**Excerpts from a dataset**
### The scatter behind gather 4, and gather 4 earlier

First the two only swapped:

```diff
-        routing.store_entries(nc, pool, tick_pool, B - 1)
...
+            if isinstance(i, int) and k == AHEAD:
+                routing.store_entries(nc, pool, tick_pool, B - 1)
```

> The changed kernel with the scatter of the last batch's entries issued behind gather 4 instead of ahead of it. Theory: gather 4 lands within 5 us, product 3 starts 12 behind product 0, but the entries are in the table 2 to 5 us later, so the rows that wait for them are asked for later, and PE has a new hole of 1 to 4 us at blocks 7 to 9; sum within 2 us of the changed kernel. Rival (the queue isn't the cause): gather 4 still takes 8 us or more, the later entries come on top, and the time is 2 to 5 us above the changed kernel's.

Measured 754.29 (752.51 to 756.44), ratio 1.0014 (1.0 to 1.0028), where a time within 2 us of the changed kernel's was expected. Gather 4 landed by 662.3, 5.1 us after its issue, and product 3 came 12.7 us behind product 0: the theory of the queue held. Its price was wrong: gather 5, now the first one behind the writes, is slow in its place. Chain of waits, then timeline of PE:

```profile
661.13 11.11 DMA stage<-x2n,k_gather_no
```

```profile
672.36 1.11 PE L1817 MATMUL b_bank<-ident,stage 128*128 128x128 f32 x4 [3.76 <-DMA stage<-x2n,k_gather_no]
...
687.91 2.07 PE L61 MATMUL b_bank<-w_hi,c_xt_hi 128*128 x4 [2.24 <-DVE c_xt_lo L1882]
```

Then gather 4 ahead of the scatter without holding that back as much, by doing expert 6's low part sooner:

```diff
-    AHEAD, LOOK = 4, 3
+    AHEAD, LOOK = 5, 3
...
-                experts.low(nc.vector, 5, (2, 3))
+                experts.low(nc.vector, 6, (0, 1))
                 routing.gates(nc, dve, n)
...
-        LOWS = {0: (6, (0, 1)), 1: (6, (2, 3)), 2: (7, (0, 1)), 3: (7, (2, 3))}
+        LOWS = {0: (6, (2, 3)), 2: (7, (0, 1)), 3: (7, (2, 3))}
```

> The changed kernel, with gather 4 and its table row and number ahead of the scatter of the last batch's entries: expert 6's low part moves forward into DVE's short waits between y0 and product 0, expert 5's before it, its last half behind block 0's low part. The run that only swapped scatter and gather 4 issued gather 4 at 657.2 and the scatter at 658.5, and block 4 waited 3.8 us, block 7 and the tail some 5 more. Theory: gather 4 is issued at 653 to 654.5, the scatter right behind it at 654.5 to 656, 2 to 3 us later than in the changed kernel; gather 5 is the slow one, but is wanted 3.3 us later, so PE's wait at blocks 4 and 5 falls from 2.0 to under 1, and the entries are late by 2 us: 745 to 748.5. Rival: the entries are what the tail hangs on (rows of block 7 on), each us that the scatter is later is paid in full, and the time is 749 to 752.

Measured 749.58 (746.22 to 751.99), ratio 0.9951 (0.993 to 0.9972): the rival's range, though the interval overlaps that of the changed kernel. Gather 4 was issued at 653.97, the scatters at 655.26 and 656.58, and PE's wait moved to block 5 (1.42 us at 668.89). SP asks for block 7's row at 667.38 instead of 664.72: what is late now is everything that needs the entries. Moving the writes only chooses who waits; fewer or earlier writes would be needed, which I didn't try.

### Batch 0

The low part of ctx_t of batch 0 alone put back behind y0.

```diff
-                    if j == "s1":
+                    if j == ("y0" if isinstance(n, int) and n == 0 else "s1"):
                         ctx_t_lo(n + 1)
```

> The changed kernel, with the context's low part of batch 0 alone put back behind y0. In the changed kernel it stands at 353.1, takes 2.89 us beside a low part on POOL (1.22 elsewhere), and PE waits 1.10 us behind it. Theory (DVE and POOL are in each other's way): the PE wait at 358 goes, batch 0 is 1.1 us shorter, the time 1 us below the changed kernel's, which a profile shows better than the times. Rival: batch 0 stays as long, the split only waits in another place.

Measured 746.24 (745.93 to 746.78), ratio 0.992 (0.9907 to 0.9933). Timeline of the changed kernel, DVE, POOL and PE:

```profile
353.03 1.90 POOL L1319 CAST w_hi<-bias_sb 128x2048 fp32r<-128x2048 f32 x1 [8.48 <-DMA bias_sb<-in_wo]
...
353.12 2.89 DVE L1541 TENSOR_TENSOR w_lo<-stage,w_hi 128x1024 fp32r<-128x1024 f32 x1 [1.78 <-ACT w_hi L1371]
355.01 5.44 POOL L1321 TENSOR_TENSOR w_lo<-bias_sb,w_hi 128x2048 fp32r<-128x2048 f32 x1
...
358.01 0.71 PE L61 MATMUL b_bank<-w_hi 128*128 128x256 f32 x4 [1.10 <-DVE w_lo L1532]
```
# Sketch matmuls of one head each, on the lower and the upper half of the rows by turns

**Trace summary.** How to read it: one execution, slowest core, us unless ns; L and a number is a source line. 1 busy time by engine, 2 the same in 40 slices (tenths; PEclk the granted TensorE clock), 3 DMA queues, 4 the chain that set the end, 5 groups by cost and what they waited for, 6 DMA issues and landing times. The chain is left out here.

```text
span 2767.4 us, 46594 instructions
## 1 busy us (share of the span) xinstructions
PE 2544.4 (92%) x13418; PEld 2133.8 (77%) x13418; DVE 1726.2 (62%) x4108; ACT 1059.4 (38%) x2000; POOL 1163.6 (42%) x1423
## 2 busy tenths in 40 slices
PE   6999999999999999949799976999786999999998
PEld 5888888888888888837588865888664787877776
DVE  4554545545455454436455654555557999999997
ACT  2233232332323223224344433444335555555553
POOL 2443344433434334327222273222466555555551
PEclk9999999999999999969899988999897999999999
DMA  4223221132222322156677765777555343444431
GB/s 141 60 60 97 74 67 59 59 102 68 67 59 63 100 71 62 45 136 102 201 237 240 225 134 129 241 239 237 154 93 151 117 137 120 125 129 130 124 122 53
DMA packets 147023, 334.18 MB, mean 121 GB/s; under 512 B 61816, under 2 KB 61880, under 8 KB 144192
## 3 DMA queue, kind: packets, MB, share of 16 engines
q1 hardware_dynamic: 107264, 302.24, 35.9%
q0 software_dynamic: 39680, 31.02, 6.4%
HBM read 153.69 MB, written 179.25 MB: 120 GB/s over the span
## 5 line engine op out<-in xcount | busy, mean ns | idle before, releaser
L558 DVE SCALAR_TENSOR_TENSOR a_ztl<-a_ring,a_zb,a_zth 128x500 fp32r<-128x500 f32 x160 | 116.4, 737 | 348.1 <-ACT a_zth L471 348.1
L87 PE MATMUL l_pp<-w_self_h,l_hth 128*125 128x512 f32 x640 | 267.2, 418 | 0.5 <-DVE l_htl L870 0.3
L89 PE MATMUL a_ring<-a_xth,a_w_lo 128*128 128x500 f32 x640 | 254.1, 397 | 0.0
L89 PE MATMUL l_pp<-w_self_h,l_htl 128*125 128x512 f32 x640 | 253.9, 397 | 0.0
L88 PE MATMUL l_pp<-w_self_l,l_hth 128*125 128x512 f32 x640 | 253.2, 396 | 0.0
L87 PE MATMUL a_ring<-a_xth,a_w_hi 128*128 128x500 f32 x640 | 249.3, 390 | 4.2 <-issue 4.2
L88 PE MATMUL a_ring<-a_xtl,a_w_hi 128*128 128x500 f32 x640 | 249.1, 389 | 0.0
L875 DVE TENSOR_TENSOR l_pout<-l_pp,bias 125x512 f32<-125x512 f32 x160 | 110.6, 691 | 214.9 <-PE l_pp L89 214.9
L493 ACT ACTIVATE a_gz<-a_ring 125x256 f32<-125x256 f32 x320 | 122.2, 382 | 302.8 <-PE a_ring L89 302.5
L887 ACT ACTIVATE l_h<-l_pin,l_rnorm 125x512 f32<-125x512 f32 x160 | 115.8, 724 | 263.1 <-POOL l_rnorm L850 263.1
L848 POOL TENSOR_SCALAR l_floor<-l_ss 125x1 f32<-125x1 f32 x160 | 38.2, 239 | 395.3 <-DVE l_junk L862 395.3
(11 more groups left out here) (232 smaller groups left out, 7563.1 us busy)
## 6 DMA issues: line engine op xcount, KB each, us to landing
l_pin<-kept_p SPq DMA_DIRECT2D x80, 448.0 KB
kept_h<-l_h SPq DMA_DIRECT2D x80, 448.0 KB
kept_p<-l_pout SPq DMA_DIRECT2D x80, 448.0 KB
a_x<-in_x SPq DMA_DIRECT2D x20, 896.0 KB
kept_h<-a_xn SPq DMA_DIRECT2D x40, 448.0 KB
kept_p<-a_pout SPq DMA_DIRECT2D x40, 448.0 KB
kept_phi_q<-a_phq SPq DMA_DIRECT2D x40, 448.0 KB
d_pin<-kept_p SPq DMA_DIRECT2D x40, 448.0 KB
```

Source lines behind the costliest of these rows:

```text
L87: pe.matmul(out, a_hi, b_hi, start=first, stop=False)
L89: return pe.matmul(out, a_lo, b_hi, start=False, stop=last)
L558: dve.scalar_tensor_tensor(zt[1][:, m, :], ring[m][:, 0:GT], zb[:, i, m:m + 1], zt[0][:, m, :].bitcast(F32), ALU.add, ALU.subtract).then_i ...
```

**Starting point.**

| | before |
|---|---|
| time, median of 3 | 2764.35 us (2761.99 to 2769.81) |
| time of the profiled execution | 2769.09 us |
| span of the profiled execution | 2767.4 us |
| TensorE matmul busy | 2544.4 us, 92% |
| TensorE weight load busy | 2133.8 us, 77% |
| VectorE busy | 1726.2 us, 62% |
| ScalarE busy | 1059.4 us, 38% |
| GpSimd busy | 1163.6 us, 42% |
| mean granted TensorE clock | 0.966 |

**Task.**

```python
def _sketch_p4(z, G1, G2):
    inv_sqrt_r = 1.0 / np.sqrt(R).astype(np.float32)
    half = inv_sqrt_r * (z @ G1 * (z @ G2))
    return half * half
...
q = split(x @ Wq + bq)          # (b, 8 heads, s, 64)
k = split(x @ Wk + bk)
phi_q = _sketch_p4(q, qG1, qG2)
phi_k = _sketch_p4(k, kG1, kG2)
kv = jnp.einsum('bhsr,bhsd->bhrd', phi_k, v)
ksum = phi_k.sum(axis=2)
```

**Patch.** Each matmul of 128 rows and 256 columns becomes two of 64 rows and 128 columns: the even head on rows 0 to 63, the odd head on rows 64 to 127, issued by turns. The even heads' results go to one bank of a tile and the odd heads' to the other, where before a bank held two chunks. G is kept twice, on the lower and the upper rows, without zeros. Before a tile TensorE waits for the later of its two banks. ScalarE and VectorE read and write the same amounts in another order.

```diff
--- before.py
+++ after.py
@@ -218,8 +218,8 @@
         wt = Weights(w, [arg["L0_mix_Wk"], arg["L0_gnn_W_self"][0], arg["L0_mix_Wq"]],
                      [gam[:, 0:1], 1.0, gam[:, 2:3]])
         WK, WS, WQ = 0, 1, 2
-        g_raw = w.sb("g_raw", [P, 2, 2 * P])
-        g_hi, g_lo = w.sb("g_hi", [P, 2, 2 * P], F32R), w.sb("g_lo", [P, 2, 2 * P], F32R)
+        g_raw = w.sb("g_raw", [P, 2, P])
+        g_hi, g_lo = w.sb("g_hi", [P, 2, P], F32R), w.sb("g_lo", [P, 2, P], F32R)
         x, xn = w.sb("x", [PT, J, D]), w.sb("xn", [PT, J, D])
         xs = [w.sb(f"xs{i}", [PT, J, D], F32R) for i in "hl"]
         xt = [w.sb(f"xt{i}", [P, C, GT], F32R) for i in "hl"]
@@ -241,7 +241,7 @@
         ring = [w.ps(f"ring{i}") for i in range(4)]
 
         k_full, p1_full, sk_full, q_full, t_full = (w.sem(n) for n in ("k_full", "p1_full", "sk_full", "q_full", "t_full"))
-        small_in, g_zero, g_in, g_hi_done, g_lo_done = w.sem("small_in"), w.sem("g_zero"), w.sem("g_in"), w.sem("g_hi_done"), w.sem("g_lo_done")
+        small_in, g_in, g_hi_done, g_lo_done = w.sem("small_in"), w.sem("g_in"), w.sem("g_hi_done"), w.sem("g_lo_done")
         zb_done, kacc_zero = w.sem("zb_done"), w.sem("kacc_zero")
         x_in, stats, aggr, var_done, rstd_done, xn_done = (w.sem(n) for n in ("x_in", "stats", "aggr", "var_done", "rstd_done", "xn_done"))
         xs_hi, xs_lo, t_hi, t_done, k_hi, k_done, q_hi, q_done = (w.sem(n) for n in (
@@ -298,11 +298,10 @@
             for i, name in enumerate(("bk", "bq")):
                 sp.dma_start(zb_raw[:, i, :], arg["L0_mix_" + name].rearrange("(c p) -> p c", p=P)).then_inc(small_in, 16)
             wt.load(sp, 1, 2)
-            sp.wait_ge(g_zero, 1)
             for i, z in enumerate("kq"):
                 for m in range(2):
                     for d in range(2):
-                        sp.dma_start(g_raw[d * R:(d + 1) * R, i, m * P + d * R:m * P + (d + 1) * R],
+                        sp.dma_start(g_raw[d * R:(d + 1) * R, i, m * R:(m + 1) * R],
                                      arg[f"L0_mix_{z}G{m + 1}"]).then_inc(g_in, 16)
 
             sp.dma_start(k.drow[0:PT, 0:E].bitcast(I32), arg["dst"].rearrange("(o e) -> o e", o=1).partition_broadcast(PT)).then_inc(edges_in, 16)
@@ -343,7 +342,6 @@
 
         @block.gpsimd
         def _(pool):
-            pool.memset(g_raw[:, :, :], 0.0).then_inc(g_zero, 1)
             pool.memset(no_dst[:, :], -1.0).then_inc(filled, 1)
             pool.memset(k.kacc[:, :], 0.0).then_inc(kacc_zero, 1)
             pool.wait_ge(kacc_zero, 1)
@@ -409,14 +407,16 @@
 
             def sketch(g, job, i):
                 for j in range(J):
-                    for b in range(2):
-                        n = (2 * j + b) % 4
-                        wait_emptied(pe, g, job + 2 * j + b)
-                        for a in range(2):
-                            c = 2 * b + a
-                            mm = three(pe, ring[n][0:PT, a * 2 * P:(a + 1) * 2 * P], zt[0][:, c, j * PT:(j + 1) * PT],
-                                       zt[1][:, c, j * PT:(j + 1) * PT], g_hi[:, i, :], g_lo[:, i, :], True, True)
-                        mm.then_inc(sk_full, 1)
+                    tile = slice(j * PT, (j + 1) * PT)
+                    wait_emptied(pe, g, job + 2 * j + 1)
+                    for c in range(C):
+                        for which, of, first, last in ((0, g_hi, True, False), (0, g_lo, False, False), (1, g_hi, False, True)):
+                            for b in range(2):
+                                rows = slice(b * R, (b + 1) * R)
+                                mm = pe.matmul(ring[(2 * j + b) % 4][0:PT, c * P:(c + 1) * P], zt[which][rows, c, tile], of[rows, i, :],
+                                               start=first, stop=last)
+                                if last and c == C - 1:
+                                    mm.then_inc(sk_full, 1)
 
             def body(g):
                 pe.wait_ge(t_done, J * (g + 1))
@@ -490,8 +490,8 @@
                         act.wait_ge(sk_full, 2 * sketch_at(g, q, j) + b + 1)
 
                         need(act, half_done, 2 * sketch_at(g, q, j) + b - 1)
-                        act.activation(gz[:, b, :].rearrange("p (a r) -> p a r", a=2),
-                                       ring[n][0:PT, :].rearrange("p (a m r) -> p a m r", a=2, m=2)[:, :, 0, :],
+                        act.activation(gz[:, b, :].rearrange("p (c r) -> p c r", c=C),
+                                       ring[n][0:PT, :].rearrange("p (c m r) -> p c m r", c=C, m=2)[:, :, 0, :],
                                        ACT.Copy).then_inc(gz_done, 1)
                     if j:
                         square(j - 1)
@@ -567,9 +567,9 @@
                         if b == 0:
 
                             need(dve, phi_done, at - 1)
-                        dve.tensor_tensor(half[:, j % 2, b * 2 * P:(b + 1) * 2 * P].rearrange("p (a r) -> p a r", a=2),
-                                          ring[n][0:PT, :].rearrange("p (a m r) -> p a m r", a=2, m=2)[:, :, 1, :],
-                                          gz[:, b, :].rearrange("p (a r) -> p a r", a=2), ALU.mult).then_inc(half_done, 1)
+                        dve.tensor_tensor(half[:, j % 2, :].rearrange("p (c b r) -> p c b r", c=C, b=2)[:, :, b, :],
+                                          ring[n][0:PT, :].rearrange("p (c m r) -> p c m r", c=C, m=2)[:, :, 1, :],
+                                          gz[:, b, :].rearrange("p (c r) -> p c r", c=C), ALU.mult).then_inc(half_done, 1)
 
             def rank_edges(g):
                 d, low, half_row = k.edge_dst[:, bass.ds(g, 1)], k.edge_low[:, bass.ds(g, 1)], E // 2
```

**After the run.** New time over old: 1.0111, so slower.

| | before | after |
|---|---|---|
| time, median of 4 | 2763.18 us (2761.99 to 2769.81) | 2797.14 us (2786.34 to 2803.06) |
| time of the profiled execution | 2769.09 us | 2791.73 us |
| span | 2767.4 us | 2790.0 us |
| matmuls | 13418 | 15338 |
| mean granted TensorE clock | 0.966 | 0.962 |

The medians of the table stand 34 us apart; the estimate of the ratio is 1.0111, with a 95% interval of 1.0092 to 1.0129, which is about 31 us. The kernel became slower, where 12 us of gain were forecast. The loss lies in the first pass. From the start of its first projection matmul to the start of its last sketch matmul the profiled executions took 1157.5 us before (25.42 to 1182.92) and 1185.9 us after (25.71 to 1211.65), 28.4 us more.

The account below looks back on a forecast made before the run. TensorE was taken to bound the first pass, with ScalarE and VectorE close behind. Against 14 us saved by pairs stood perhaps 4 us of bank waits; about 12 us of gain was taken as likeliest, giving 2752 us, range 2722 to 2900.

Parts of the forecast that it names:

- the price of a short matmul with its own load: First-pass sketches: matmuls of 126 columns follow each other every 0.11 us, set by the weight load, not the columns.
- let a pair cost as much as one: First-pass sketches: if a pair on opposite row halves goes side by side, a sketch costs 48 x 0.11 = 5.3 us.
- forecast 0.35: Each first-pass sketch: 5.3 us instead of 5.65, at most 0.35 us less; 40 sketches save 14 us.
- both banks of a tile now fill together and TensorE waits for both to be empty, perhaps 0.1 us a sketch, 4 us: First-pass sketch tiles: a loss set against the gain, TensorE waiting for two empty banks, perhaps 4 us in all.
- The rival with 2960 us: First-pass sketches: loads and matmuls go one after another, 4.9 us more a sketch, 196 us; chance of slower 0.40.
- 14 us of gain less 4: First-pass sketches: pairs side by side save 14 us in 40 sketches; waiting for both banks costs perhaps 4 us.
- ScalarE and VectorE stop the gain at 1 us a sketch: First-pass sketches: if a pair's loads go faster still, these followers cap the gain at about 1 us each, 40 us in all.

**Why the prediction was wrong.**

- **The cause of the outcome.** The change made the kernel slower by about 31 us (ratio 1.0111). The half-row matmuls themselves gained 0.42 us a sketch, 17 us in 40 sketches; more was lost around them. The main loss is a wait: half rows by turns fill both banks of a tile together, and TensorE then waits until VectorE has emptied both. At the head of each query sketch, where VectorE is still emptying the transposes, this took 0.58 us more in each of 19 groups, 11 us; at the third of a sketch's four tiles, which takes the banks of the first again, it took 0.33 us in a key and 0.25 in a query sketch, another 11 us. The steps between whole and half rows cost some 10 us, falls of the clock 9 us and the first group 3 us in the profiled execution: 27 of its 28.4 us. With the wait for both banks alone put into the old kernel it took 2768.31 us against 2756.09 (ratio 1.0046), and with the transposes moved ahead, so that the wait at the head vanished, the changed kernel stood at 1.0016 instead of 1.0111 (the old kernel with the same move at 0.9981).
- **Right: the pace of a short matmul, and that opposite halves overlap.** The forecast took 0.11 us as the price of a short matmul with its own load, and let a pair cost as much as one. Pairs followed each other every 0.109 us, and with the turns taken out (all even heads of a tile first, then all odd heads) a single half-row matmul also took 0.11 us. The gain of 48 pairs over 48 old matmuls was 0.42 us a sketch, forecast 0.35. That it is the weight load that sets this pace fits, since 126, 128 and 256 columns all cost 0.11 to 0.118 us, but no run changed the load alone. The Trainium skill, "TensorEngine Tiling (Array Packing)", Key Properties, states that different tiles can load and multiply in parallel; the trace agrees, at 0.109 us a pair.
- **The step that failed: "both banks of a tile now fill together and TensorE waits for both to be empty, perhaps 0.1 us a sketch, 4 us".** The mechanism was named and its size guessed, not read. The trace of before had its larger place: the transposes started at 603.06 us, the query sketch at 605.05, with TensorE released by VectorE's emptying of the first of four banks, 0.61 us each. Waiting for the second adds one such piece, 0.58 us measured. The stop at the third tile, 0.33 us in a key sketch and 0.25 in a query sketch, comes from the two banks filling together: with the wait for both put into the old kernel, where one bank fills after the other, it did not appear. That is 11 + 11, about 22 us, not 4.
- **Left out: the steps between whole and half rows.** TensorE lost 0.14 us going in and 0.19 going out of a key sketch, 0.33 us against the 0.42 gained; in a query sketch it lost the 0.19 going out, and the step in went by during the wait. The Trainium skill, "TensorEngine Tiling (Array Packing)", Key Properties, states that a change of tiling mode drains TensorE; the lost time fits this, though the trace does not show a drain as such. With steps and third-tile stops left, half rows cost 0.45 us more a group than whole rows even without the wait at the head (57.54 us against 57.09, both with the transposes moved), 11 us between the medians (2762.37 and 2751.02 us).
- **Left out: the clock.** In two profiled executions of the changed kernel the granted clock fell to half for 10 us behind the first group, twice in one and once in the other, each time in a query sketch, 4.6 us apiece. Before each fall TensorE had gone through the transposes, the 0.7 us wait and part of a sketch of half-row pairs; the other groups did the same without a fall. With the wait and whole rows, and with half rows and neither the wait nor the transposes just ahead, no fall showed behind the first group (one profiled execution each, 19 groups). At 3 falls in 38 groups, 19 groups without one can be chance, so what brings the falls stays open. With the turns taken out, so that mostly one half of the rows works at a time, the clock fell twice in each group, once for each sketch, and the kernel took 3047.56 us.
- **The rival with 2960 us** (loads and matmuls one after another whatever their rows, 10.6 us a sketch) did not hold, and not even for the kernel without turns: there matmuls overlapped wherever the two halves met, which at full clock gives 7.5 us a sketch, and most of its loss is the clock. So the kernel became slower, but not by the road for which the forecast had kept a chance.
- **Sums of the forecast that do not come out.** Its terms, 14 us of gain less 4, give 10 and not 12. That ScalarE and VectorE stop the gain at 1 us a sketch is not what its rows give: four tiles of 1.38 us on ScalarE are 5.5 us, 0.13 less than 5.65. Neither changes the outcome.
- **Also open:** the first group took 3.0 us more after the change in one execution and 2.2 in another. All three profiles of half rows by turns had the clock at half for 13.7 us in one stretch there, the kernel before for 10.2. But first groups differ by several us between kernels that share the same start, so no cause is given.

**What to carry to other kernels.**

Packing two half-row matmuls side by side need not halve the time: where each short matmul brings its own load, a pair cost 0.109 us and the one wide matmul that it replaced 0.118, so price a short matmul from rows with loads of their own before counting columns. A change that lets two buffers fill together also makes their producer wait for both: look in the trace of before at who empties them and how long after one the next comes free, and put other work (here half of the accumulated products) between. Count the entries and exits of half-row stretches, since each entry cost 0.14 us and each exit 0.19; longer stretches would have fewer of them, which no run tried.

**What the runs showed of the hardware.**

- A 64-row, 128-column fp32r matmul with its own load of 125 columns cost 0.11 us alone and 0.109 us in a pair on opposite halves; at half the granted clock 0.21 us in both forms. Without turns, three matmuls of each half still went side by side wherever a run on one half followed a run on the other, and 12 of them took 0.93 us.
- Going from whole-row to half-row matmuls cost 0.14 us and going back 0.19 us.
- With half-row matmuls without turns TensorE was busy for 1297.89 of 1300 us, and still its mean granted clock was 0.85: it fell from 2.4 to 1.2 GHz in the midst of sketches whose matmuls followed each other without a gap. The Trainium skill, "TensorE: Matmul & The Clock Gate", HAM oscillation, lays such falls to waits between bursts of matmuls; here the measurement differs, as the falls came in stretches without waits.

**WHAT IS BEING ASKED**
Transcribe, exactly and without additions, the lines of the records above, beginning with the line that contains "- let a pair" and ending with the line that contains "- forecast 0.35: Each", both included.

**OUTPUT BELOW**
- let a pair cost as much as one: First-pass sketches: if a pair on opposite row halves goes side by side, a sketch costs 48 x 0.11 = 5.3 us.
- forecast 0.35: Each first-pass sketch: 5.3 us instead of 5.65, at most 0.35 us less; 40 sketches save 14 us.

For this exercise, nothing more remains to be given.